The AI harness—surrounding infrastructure, integrations, memory management—often matters more than the underlying model. The same model can score 78% with one harness and 42% with another.
Source: Kapoor (CORE-Bench/HAL); Baitch, The Model vs. the Harness.
Collaboration model: AI has access to local machine, manages state via structured artifacts, focuses on incrementalism.
Harness > model: Models converge; harnesses determine effectiveness.
Inverted U-shaped performance: Agent performance is often worst at extremes (rare domains, clinical extremes, adversarial inputs). Adequate on common cases; failures at edges. Validate agent behavior at extremes before relying on it for high-stakes decisions.
Identify but advise wrong: Models can correctly identify risk in their reasoning but still advise the wrong action (e.g., triage to "wait" instead of emergency). Human gates required for high-stakes outputs.
| Component | Role |
|---|---|
| Rules | Operating principles, tool limits, skill routing |
| Skills | Per-task instructions; JIT-loaded |
| state/ | Institutional memory: handoff, decision-log, known-issues, preferences |
| Handoff | "Document then continue" — Done/Next, archive, continue prompt |
| MCP | Model Context Protocol servers for tools and resources |
Multi-agent sims, prompt-eval harnesses, and benchmark runners do not live in OpenHarness core.
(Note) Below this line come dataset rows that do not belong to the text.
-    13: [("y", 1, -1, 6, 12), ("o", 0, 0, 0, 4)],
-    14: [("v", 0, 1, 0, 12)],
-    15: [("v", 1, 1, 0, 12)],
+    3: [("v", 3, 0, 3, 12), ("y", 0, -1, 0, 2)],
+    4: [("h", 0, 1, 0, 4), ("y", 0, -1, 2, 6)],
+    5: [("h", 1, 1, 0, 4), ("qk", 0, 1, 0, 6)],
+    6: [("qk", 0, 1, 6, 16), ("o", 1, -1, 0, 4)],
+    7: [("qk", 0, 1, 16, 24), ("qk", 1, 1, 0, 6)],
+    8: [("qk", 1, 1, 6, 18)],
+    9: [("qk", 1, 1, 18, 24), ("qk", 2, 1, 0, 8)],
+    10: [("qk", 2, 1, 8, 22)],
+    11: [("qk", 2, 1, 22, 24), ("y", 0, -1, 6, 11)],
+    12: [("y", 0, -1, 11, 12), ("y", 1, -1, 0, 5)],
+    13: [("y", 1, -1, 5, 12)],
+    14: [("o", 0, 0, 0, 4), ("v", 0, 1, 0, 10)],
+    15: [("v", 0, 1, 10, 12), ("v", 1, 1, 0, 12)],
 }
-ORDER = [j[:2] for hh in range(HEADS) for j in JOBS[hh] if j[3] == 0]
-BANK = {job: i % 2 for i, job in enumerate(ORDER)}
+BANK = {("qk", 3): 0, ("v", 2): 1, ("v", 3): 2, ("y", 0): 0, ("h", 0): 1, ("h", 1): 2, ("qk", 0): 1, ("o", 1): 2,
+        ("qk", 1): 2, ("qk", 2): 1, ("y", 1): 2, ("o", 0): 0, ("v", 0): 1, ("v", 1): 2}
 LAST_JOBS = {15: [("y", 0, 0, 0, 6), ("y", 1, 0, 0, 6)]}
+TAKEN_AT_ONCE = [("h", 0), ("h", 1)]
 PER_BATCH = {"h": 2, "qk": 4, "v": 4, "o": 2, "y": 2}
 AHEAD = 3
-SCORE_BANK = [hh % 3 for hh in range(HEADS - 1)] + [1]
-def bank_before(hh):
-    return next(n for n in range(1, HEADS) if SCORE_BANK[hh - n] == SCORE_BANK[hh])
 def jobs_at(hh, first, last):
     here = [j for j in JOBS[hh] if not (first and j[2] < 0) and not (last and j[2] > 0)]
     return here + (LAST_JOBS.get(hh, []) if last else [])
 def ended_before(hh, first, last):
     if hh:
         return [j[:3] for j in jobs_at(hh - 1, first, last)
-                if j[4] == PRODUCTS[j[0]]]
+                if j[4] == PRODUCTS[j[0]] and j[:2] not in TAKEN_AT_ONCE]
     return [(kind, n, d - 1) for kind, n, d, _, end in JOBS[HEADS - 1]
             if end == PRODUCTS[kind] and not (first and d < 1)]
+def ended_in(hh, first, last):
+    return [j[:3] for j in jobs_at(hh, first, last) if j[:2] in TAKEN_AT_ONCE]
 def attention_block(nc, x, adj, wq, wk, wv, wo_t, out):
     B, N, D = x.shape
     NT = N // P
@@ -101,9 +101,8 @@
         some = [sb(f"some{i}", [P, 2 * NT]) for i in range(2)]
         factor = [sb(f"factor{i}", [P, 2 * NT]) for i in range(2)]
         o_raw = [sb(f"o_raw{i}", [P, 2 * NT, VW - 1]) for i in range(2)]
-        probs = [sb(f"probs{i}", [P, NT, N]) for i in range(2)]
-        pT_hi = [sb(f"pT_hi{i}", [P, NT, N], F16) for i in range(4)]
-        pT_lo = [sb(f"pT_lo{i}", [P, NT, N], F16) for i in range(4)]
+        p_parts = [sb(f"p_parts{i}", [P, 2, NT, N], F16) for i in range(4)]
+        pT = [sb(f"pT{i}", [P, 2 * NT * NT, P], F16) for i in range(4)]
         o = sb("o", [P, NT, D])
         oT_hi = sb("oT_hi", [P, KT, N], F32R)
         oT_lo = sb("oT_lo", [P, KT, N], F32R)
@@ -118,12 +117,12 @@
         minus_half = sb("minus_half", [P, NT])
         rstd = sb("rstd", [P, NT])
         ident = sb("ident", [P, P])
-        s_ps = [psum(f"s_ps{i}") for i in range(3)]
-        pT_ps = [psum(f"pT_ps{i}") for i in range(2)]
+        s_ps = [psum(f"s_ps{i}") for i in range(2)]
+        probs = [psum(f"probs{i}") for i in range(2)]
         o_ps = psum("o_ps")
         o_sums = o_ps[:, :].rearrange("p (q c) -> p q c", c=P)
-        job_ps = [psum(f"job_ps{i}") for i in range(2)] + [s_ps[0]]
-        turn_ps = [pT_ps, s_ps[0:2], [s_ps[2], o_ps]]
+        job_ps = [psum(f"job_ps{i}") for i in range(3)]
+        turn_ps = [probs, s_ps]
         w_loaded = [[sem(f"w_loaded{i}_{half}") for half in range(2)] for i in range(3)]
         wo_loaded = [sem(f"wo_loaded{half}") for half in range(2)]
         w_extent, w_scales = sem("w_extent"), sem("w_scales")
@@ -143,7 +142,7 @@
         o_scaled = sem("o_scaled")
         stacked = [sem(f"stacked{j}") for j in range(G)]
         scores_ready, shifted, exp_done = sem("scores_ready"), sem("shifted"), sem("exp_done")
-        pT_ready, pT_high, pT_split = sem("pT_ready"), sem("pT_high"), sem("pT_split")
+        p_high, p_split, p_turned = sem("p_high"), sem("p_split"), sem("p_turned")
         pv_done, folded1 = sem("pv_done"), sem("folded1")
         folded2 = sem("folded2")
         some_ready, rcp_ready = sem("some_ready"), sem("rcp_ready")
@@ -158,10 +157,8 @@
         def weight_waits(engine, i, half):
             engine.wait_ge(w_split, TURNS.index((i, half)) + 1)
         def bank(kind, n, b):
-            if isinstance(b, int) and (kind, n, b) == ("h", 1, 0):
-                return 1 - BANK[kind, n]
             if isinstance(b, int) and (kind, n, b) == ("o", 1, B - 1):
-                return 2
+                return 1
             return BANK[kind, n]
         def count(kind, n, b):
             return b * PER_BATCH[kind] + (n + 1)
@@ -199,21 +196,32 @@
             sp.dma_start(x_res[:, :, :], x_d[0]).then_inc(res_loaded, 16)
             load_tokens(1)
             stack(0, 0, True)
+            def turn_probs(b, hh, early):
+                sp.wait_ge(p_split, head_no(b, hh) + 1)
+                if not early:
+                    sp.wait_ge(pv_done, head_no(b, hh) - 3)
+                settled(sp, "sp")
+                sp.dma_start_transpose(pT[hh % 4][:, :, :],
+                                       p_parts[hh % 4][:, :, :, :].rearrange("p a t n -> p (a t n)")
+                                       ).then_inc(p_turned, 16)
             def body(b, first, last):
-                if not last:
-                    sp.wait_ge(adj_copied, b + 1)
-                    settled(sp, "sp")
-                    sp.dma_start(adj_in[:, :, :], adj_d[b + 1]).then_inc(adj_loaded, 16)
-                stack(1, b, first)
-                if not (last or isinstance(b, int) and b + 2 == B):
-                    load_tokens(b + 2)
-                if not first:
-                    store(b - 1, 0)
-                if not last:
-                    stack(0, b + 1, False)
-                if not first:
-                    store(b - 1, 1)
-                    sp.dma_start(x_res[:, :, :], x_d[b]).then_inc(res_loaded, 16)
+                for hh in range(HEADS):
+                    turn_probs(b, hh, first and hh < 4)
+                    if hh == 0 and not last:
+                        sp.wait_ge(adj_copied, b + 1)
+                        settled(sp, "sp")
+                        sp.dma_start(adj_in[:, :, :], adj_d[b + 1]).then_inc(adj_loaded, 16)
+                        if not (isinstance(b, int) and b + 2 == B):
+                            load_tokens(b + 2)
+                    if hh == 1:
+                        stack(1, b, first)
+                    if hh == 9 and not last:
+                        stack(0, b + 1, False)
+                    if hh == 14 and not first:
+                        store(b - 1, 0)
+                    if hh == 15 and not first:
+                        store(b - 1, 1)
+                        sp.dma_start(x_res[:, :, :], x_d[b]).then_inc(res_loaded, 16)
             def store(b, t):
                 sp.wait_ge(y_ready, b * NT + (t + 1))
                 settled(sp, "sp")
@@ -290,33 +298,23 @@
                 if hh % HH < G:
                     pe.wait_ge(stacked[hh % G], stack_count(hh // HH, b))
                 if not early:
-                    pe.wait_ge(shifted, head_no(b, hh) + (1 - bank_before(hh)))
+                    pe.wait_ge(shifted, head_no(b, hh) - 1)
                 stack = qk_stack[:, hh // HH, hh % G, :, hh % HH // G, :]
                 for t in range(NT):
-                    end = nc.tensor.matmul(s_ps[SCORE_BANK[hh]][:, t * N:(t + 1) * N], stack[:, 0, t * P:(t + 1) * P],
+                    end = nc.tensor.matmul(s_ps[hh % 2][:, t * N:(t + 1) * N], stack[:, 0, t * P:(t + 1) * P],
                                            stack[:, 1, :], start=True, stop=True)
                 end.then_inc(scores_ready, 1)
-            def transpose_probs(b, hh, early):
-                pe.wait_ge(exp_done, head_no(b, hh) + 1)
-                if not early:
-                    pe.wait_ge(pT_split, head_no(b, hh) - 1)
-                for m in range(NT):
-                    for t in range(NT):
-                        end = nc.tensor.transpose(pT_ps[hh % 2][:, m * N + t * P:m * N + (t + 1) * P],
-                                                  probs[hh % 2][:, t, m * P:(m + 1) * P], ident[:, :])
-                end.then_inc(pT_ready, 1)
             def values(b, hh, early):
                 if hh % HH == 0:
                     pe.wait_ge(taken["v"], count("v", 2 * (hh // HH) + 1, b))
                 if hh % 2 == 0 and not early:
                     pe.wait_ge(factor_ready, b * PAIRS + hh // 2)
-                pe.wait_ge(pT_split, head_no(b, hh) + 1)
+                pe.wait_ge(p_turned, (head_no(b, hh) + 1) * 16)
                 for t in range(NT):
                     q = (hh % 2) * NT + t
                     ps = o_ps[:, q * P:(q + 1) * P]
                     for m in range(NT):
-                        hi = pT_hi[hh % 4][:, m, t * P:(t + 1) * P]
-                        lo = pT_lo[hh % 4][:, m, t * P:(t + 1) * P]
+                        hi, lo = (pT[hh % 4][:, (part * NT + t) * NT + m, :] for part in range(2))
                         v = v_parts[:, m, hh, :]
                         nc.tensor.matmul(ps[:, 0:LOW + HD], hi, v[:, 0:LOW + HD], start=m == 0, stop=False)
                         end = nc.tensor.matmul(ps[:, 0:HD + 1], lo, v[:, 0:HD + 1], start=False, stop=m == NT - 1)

They belong in implementation repos (research notes, optional automation, MCP wrappers) per DELINEATION.md. The harness still points to them so operators know where runbooks and provenance live.
Examples (sibling-repo layout; adjust paths if your clone differs):
| Topic | Canonical write-up |
|---|---|
| DECIDE-SIM stack placement (OpenGrimoire vs research vs local-proto) | portfolio-harness brainstorm |
| Paper note + meditation backlog | software research note |
| Promptfoo vs DECIDE-SIM (gap analysis) | promptfoo_vs_DECIDE_SIM_gap_analysis.md |
Convention: Consume summaries + hashes + SCP on excerpts—not raw API dumps in core docs. Optional operator UI (e.g. OpenGrimoire) reads pre-computed JSON only; execution stays outside the Next app—see OPENGRIMOIRE_SYSTEMS_INVENTORY.md in a sibling portfolio-harness checkout.
Load order (new session):
- intent_surface.md (if exists)
- session_brief.md (if exists)
- handoff_latest.md
- preferences.md
- rejection_log.md (if proposing similar work)
- decision-log.md (if exists)
- known-issues.md (if exists)
- daily/YYYY-MM-DD.md (optional)
- For async / multi-session work: ASYNC_HITL_SCOPE.md and
state/async_tasks.yamlafter handoff whenlatency_tolerance: async_okor parallel sessions are possible.
See SESSION_BOOTSTRAP.md for the same sequence with links. See OPENHARNESS_CONTEXT_MAP.md for checklist → path mapping.
After large changes to .cursor/skills/ (new folders, major SKILL.md edits), run python scripts/verify_skills_readme.py and optionally an agent-native audit (.cursor/commands/agent-native-audit.md) so discovery and parity docs stay aligned.
This harness is Cursor-centric. Portable: state schema, handoff format, plan structure. Cursor-specific: .cursorrules, role-routing, MCP config.
OpenHarness is intended as a public reference: patterns and synthetic examples, not real operator handoffs or internal state. Keep real handoff_*, daily/, and credential-backed workflows in private repos. See PUBLIC_AND_PRIVATE_HARNESS.md and examples/HANDOFF_EXAMPLE_SYNTHETIC.md.